Dr. Kelner received a B.A. in mathematics from Harvard in 2002 and the David Mumford Award as the top Harvard graduate in mathematics. He received his M.S. and Ph.D. degrees from MIT in Electrical Engineering and Computer Science in 2005 and 2006. Dr. Kelner was a Member of IAS 2006-2007 before joining the MIT faculty in applied mathematics as an assistant professor in 2007. He was named associate professor in 2012. He is a member of the MIT Computer Science and Artificial Intelligence Laboratory (CSAIL).
Dr. Uhler’s research interests include mathematical statistics, convex optimization, applied algebraic geometry, and mathematical biology. Currently on the faculty at MIT, Dr. Uhler earned her master’s degree in mathematics and a bachelor’s degree in biology at the University of Zurich and her Ph.D. in statistics from UC Berkeley. After postdoctoral appointments at the Institute for mathematics and its applications in Minneapolis and at ETH Zurich, Dr. Uhler joined IST Austria in 2012. In 2013, she participated in the semester program on Big Data at the Simons Institute at UC Berkeley.
Dr. Jegelka is the X-Consortium Career Development Assistant Professor at MIT EECS, and a member of CSAIL, IDSS, and Machine Learning at MIT. Her research is in algorithmic machine learning, and spans modeling, optimization algorithms, theory and applications. In particular, Dr. Jegelka has been working on exploiting mathematical structure for discrete and combinatorial machine learning problems.
Prior to joining MIT, she was a postdoc in the AMPlab and computer vision group at UC Berkeley, and a Ph.D. student at the Max Planck Institutes in Tuebingen and at ETH Zurich.
Dr.

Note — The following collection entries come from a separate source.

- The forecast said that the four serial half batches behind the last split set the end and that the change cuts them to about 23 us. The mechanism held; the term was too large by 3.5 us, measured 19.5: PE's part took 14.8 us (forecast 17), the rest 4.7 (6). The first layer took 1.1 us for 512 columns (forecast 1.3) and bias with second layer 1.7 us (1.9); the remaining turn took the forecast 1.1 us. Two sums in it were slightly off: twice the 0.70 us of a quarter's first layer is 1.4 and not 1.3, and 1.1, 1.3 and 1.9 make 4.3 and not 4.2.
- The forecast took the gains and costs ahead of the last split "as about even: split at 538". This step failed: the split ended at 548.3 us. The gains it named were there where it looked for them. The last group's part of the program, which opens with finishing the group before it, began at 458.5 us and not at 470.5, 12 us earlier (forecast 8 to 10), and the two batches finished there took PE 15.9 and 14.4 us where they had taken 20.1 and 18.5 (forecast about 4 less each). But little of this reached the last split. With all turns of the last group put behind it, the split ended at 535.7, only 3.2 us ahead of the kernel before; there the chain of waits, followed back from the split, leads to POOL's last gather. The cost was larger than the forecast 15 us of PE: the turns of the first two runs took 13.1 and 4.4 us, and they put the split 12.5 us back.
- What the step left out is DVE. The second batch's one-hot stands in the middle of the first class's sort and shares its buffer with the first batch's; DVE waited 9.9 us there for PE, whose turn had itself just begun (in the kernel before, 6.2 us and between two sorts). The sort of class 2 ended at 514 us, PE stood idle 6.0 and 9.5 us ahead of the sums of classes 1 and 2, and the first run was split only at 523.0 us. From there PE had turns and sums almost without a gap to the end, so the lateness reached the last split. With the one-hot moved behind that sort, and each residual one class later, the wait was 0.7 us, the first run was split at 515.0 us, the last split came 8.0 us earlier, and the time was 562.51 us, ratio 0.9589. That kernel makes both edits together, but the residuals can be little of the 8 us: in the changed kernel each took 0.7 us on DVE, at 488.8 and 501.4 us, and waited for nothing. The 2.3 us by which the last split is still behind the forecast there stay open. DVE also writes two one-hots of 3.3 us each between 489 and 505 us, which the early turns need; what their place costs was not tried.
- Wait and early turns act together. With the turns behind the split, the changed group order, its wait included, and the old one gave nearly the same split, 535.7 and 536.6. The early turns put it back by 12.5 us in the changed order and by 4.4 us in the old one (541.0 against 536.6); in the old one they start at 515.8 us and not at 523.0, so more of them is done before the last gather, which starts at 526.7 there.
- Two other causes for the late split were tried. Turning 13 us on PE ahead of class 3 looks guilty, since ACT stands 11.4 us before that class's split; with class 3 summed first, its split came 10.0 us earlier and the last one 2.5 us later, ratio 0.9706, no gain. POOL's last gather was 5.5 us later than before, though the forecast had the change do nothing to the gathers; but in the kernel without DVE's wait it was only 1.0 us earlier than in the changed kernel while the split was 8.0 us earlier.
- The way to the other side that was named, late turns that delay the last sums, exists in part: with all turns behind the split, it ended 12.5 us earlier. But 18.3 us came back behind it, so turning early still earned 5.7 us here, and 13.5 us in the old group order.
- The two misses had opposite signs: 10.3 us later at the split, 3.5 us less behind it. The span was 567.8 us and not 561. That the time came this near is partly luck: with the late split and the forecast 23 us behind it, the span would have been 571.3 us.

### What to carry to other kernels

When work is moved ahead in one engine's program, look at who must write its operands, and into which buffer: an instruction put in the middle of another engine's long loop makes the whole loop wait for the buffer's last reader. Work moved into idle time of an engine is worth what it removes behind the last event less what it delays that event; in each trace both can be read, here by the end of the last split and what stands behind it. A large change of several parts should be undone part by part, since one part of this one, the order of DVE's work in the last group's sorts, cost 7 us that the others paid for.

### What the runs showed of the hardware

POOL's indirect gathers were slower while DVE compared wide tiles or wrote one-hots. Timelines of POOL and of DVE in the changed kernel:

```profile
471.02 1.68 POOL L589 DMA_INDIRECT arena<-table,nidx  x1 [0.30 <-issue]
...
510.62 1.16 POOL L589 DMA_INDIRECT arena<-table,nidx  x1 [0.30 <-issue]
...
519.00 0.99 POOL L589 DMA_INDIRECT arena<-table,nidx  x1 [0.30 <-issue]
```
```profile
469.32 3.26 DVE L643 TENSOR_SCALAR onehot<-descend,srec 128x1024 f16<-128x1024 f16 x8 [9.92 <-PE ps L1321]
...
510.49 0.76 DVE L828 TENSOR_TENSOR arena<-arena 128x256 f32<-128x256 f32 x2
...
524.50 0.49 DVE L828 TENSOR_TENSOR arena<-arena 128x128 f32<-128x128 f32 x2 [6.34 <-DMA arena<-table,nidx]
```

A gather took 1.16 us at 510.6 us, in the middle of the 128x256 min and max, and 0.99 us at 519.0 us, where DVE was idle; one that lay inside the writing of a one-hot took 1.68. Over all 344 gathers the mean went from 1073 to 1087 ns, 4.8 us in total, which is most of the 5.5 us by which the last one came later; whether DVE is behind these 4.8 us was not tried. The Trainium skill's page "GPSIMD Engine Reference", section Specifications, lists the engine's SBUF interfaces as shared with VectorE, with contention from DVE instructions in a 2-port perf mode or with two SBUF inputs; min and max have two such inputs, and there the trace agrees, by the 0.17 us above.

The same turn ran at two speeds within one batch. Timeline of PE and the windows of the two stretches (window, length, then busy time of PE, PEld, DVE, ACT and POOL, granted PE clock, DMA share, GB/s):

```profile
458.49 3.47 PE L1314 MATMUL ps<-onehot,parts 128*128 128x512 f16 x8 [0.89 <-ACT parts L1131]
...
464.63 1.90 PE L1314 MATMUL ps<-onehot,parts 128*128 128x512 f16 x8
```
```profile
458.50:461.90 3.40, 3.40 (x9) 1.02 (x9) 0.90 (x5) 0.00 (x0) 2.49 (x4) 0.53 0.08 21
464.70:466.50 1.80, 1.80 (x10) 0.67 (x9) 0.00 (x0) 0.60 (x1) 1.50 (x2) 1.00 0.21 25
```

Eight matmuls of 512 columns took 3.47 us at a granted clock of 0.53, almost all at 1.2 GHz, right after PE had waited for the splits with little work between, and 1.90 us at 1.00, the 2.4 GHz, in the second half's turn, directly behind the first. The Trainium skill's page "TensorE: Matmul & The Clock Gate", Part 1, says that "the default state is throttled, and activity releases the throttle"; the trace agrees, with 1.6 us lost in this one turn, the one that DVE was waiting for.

Kalyan Veeramachaneni is a Principal research scientist at the Laboratory for Information and Decision Systems (LIDS) at MIT. He directs a research group called "Data to AI" in the new MIT Institute for Data Systems and Society (IDSS). The group is interested in Big data science and Machine learning, and is focused on solving foundational issues preventing artificial intelligence and machine learning solutions to reach their full potential for societal applications. His recent work focuses on making human interactions with data seamless and efficient.

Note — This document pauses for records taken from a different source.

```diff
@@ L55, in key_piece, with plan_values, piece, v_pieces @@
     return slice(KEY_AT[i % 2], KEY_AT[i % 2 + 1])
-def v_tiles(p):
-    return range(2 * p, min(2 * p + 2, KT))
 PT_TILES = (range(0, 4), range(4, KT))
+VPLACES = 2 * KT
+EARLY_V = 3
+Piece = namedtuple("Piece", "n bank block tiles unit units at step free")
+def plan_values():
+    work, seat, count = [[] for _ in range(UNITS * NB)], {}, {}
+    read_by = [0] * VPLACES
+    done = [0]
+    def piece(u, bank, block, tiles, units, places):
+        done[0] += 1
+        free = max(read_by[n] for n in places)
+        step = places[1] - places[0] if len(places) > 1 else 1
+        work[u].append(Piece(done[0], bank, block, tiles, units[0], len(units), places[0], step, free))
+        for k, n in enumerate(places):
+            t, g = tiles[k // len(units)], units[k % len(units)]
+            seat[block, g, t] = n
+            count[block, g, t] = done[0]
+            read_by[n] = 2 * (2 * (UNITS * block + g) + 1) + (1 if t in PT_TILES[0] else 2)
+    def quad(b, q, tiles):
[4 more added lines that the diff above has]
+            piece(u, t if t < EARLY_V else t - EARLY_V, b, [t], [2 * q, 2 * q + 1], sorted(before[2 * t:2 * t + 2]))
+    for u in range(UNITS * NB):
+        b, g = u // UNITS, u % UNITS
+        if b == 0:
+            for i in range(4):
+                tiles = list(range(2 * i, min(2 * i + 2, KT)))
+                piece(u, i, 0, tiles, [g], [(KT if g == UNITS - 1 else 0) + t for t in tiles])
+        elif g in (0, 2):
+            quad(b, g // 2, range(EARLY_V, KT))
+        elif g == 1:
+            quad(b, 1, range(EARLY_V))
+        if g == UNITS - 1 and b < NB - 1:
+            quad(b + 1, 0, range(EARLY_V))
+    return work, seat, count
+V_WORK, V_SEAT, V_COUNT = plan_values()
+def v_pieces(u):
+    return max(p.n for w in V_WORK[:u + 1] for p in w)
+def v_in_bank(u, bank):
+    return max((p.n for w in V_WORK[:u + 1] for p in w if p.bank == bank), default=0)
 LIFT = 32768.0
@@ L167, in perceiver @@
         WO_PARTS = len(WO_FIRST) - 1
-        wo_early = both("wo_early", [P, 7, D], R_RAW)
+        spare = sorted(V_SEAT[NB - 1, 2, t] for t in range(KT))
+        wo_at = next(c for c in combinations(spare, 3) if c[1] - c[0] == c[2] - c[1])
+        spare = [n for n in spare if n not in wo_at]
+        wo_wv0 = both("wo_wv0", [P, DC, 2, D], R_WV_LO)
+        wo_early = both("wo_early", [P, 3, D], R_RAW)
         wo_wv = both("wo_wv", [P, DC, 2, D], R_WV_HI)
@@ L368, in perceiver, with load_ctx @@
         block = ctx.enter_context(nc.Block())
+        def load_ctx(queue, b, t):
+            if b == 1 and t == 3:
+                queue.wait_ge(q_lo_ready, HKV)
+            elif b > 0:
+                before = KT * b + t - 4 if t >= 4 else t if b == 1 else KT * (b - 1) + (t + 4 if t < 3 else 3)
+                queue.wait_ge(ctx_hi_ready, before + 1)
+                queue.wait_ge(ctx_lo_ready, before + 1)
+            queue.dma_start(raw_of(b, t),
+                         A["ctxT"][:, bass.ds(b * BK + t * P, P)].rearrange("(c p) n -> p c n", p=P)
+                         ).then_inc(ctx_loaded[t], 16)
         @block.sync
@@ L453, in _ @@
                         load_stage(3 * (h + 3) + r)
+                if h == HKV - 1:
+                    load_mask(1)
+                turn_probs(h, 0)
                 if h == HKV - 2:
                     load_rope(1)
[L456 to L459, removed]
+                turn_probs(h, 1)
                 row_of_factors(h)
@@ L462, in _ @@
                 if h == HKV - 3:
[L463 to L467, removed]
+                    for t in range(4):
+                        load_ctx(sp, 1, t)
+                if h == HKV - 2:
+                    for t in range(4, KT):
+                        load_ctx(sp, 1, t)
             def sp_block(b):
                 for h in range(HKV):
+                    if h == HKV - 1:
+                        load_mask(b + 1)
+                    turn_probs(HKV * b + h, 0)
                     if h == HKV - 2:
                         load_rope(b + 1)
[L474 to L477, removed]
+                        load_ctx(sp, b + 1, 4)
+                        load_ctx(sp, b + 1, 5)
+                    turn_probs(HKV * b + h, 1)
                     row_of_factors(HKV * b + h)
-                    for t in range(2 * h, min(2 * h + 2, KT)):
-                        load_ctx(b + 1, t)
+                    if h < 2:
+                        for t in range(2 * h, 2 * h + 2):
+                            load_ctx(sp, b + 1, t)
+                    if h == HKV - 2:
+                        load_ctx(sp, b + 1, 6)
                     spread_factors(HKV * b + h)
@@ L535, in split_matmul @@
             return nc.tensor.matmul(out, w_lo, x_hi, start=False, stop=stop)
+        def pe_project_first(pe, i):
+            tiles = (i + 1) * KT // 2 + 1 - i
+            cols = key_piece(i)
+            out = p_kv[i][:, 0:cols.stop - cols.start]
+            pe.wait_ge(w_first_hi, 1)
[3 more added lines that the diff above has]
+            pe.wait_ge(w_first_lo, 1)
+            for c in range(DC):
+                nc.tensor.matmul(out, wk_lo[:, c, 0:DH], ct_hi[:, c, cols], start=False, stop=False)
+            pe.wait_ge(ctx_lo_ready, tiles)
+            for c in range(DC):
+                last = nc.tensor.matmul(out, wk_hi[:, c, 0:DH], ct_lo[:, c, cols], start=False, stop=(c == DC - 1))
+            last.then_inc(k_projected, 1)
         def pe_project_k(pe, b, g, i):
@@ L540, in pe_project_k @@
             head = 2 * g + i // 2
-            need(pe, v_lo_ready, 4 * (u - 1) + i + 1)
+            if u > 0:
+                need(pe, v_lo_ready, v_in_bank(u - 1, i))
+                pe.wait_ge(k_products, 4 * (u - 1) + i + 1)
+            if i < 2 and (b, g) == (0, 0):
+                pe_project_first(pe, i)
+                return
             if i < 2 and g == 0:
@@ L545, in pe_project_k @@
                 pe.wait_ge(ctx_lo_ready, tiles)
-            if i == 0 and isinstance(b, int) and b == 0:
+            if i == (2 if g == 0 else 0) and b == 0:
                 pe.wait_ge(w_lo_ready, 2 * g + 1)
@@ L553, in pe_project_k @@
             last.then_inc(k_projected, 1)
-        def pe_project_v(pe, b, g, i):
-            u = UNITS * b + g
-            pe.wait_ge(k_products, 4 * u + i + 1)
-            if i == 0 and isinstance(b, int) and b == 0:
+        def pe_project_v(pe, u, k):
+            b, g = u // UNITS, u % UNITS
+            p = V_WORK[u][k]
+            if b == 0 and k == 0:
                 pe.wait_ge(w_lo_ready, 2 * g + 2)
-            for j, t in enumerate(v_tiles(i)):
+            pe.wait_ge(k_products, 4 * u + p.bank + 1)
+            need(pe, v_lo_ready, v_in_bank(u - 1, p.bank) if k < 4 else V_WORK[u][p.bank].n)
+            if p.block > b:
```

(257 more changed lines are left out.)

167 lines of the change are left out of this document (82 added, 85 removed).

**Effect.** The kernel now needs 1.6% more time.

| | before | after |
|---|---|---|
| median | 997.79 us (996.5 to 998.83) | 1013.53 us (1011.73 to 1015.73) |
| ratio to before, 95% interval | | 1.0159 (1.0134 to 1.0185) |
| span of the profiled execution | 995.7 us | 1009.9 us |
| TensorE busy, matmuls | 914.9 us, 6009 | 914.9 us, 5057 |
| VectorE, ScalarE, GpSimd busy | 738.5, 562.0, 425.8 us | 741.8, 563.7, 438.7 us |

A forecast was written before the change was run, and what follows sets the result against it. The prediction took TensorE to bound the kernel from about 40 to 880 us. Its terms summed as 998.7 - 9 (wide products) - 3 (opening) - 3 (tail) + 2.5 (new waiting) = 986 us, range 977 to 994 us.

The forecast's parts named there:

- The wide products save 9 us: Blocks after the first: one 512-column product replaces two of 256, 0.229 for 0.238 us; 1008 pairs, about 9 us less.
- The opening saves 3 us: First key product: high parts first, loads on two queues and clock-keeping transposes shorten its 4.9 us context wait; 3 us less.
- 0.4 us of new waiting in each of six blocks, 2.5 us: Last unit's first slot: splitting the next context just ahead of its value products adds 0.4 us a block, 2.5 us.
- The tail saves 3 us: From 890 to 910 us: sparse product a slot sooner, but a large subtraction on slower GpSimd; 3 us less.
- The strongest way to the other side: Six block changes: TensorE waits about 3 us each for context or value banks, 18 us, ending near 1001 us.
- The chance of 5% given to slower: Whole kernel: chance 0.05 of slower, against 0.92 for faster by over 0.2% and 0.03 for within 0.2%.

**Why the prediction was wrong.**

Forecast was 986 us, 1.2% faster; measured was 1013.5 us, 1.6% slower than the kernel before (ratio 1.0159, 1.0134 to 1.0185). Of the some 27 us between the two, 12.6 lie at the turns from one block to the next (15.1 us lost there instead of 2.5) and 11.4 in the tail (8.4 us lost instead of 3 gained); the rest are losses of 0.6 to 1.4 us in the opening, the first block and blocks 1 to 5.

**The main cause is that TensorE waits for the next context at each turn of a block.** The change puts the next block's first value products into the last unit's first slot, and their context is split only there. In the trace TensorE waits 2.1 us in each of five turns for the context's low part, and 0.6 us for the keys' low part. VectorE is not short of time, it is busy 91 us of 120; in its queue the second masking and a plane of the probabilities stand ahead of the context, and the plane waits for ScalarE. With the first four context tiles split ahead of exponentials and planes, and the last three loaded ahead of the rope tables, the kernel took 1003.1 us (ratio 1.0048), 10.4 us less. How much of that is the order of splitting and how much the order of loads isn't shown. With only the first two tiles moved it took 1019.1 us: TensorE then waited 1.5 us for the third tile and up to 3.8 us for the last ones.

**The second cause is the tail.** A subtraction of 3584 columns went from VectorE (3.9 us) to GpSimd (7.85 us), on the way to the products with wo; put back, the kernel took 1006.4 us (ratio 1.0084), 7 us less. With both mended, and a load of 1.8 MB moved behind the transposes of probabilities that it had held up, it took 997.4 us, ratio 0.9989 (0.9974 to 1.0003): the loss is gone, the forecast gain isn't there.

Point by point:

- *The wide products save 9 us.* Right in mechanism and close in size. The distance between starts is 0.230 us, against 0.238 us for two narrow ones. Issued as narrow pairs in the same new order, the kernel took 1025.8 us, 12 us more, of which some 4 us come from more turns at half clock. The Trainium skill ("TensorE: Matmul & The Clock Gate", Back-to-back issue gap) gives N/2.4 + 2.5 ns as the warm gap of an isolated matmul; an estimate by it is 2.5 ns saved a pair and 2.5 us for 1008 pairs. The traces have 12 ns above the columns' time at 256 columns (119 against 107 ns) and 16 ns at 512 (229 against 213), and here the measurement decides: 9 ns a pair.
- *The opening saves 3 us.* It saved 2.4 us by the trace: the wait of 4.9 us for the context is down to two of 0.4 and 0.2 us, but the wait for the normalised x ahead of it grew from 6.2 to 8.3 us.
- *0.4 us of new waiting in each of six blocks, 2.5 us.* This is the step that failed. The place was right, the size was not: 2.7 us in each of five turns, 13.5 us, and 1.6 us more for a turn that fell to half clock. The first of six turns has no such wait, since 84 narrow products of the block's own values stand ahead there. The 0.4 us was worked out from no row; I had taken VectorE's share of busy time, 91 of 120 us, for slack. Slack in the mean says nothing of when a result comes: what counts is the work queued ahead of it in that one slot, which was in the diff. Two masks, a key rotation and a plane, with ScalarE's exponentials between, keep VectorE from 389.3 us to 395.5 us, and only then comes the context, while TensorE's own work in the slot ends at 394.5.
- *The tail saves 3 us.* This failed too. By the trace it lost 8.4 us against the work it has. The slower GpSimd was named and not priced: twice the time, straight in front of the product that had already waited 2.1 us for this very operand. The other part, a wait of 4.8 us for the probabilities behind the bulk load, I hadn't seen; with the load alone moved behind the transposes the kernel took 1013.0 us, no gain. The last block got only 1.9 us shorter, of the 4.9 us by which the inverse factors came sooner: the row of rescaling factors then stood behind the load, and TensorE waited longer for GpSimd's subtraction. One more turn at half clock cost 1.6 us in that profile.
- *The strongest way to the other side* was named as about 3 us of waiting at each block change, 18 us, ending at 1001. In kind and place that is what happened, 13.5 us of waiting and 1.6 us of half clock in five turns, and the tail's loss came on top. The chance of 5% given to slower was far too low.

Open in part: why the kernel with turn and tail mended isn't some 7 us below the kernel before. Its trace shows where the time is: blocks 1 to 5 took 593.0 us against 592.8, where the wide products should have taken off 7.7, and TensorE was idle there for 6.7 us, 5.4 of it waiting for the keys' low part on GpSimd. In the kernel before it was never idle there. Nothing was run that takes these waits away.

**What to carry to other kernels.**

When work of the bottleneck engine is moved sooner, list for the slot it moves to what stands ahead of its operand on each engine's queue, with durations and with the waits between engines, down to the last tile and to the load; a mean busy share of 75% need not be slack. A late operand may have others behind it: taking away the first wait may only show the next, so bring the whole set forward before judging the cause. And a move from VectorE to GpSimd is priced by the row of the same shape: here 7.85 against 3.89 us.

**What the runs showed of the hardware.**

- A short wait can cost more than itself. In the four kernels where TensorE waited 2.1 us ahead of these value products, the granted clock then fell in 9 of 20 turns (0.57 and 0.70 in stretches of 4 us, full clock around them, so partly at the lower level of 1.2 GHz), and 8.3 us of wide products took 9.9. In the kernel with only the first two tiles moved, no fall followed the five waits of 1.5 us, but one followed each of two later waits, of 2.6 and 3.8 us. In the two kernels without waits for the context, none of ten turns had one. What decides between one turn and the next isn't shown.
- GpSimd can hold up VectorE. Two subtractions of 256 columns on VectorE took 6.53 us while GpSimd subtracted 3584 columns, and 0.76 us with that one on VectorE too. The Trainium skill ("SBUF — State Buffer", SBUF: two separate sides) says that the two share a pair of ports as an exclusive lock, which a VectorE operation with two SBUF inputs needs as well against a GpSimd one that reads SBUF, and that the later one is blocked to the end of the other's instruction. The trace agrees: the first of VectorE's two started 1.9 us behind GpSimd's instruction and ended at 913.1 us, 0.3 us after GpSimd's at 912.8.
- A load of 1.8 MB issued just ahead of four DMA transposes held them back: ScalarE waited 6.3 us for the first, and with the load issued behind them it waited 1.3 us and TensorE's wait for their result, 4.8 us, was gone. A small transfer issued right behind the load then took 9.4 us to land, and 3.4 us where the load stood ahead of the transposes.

Dr. Veeramachaneni has co-founded two startups- Feature Labs and PatternEx. Feature Labs helps organizations transform their raw, noisy data into intelligent representations using data science automation tools. PatternEx, a cyber security startup is focused on developing the first active learning based solution for identifying new security threats and constantly evolving models that detect threats. His work on AI driven solutions for data science and cybersecurity has been covered by major media outlets- Washington Post, CBS news, Wired, Forbes, Newsweek, among others. Dr. Veeramachaneni received his Masters’ in Computer Engineering and Ph.D. in Electrical engineering in 2009, both from Syracuse University. After PhD he joined MIT in 2009.